III. Oil Reexports[ref]For a fuller treatment see Jorge F. Pérez-López, “Cuban Oil Reexports: Significance and Prospects,” The Energy Journal 8:1 (1987), pp. 1-16.[/ref]
In the early 1970s, Cuba began to export lubricants, naphtha, and other refined oil products to Western Europe. In 1973, for example, Cuba exported 90,000 tons of naphtha (Table 2), and smaller amounts in the following three years. According to Cuban sources, these sales were intended to dispose of excess amounts of naphtha–a by-product of the oil refining process–for which there was low demand in the island.

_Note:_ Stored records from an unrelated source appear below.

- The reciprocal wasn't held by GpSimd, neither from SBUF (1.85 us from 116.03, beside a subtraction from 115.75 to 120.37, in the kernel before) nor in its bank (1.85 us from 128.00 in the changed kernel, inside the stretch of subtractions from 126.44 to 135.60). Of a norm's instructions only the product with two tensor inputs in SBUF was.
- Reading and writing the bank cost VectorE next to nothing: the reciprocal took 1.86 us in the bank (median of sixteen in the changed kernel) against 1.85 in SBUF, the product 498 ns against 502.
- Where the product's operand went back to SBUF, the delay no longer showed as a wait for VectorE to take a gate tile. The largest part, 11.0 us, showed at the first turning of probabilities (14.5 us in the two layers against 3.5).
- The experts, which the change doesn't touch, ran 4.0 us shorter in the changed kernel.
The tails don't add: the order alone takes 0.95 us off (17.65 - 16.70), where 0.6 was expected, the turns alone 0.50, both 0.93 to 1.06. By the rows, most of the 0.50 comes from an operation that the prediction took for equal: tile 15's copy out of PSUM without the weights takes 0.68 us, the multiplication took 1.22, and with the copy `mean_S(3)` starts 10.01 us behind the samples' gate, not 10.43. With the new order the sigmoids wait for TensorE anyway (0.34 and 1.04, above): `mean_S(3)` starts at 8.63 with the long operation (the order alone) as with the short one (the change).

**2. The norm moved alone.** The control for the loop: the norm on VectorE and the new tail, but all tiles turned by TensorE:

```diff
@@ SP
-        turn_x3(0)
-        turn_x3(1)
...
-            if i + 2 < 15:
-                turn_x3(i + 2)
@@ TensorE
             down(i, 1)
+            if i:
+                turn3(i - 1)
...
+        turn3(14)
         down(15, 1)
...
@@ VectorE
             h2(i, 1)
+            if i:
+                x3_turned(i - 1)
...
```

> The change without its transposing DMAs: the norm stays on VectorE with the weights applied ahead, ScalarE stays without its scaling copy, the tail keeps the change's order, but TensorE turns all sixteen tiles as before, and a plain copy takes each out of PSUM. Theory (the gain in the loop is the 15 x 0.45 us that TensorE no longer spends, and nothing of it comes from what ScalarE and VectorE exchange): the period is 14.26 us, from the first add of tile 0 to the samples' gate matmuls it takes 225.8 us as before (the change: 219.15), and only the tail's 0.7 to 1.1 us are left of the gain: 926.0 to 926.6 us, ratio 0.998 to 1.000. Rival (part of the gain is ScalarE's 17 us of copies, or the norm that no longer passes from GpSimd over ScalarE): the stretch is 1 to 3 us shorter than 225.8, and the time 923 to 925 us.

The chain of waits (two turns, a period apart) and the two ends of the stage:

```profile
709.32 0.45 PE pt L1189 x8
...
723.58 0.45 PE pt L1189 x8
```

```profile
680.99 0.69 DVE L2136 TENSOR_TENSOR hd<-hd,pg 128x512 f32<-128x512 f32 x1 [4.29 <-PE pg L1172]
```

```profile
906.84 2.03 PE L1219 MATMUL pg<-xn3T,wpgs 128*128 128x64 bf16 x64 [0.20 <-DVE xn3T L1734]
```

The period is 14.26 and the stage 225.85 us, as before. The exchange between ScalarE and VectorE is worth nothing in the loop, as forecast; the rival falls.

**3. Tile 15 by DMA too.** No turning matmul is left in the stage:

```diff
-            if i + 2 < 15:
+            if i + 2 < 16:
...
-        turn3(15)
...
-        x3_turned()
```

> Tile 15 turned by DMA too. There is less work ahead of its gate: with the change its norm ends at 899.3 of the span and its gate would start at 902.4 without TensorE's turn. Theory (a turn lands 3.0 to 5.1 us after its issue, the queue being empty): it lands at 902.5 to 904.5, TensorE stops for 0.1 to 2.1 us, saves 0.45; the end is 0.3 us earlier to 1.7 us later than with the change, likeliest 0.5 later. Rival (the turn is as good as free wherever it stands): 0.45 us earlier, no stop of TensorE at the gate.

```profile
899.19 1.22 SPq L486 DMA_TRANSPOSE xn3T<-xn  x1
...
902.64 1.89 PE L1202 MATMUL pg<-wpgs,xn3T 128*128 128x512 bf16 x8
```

In 1977, Cuban exports of oil and oil products took a quantum leap. In that year Cuba exported over 900,000 metric tons of oil and oil products, about 4 times the magnitude of domestic crude production (256,000 tons) and nearly 10 percent of gross imports (Table 2). From this point forward, the nature of oil exports changed and Cuba became a significant reexporter of Soviet oil and oil products. [ref]Considering the large quantities of liquid fuels that were involved (averaging over 3 million tons per annum in 1983-87) and the transportation costs involved, in most instances it does not appear that the oil and oil products that Cuba reexported actually arrived in the island. It is more likely that the Soviet Union shipped the products directly to purchasers (mostly in Western Europe) on Cuba’s account.[/ref]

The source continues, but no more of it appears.